Концептуальная психотерапия: портретный метод - Гагик Назлоян 16 стр.


Художник-портретист накладывает собственную идею на образ модели; движимый пафосом этой идеи, он создает портрет таким, каким представляет в творческом воображении. У него есть определенная эстетическая концепция, свой стиль. Он даже примыкает к единомышленникам – группе, цеху со своей философией и правилами, порой строгими. Конечный результат для него важнее всего. Поэтому он целиком устремлен в будущее. Вспомним, как важно было Леонардо или Дюреру найти хороший лак перед началом работы, даже когда эстетический замысел не был сформирован. Как художники говорят, портрет должен "пожить", прежде чем будет выглядеть во всей полноте. А когда у Пикассо спросили о причине портретного несходства одной из работ, он ответил, что модель станет такой через годы. Живописец или скульптор реализуют свое творчество, не теряя времени на душевные переживания модели, отторгая и материализуя данный им образ. Их беспокоят лишь эстетические и технические проблемы.

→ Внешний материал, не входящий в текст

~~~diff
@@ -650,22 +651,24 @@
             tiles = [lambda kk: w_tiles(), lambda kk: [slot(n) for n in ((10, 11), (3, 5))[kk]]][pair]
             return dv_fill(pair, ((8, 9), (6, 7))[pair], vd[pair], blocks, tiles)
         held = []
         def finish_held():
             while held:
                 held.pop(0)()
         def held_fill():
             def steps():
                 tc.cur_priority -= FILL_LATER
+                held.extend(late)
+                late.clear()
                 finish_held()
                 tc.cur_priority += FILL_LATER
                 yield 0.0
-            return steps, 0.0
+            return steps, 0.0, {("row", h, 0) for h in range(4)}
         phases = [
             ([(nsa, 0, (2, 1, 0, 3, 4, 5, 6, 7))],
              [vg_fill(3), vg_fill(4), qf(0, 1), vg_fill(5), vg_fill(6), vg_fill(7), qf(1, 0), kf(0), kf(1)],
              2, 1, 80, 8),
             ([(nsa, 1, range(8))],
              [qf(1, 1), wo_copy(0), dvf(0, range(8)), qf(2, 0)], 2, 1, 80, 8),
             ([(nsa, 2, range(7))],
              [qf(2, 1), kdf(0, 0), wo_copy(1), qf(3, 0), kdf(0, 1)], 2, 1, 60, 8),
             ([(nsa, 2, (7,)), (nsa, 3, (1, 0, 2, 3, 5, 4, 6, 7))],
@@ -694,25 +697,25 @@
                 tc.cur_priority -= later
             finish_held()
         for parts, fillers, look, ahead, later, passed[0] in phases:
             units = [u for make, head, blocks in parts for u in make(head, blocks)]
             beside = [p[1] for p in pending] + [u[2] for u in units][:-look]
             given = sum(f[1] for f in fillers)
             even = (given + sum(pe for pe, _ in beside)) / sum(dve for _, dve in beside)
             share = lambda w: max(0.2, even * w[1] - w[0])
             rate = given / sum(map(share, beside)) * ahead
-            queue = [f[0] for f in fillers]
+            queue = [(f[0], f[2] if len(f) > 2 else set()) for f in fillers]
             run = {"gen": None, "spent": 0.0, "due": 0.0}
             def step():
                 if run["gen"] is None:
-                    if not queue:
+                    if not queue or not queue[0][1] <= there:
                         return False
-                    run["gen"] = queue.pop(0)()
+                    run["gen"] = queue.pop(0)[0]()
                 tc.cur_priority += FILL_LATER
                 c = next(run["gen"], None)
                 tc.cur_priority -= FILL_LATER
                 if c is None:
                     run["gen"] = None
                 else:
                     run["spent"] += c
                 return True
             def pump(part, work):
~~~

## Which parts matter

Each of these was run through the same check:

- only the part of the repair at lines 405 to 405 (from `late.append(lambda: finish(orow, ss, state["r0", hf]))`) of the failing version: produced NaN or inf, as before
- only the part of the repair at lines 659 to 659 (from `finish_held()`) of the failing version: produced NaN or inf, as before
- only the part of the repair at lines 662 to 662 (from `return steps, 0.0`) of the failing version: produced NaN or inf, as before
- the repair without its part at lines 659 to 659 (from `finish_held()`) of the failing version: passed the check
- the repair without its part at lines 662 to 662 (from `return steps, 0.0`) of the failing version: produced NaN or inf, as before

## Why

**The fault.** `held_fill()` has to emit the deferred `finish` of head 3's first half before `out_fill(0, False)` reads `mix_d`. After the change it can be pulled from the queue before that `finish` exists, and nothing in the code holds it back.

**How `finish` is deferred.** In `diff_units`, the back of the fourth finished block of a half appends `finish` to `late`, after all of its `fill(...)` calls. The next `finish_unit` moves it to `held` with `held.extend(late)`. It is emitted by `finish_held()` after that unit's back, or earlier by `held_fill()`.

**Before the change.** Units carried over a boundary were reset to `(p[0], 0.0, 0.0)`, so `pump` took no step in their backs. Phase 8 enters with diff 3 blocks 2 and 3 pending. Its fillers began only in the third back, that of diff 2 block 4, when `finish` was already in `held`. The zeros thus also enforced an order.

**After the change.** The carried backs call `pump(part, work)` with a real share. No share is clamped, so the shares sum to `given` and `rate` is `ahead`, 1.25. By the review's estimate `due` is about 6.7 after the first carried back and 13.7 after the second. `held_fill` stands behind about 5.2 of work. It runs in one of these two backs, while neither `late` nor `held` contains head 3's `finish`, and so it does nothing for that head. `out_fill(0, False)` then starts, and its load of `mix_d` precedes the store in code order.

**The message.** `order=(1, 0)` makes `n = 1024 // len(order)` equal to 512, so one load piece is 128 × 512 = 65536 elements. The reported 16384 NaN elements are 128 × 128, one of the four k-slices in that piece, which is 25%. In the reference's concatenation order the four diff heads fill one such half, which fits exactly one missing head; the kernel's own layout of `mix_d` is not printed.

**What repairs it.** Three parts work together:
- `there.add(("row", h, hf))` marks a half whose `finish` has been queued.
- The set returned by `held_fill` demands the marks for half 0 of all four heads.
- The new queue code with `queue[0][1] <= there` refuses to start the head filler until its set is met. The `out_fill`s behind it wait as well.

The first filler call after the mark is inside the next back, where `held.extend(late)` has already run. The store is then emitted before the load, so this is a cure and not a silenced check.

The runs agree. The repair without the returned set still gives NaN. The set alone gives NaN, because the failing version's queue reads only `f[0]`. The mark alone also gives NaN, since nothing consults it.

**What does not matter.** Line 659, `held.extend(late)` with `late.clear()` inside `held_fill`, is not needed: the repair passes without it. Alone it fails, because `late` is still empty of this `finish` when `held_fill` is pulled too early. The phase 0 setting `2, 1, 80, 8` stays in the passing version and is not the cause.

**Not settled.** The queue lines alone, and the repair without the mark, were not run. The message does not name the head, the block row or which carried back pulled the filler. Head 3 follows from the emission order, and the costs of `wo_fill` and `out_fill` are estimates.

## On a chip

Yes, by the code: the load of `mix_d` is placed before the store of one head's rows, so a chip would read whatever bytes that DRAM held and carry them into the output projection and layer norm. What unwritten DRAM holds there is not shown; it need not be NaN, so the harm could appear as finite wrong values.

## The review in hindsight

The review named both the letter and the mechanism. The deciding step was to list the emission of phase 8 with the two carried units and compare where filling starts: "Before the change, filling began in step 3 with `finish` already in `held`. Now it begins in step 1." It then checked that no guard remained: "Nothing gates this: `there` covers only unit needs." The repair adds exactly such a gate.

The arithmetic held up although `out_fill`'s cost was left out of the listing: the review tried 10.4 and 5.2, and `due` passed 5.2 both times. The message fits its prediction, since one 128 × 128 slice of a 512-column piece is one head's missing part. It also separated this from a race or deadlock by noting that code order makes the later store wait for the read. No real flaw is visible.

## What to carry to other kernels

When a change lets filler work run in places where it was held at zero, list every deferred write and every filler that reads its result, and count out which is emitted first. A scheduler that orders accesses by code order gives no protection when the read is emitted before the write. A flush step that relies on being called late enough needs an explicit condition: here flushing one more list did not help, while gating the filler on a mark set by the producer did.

Напротив, безыскусность, полное отсутствие эстетического замысла – основа психотерапевтического портрета. Именно это позволяет врачу детально изучать переживания пациента; для него важнее процесс творчества, чем его итог. Некоторые портреты, выполнив терапевтическую функцию, раньше времени перестают интересовать врача как скульптора. А многие другие портреты так и не переводятся в твердый материал. Для врача-скульптора не менее важны терапевтическая концепция, прогнозы, описание, документирование лечебного процесса – вербальное (дневники) и визуальное (фотографии, видео). Потому он работает в мягком материале, это материал "для профессиональной скульптуры совершенно невозможный, – пластилин; кстати, невозможный не только в силу недолговечности, но и главным образом из-за того, что не обладает собственной выразительностью, лишен экспрессивных возможностей, – а здесь в них нет нужды" (Ельшевская 1994, с.87).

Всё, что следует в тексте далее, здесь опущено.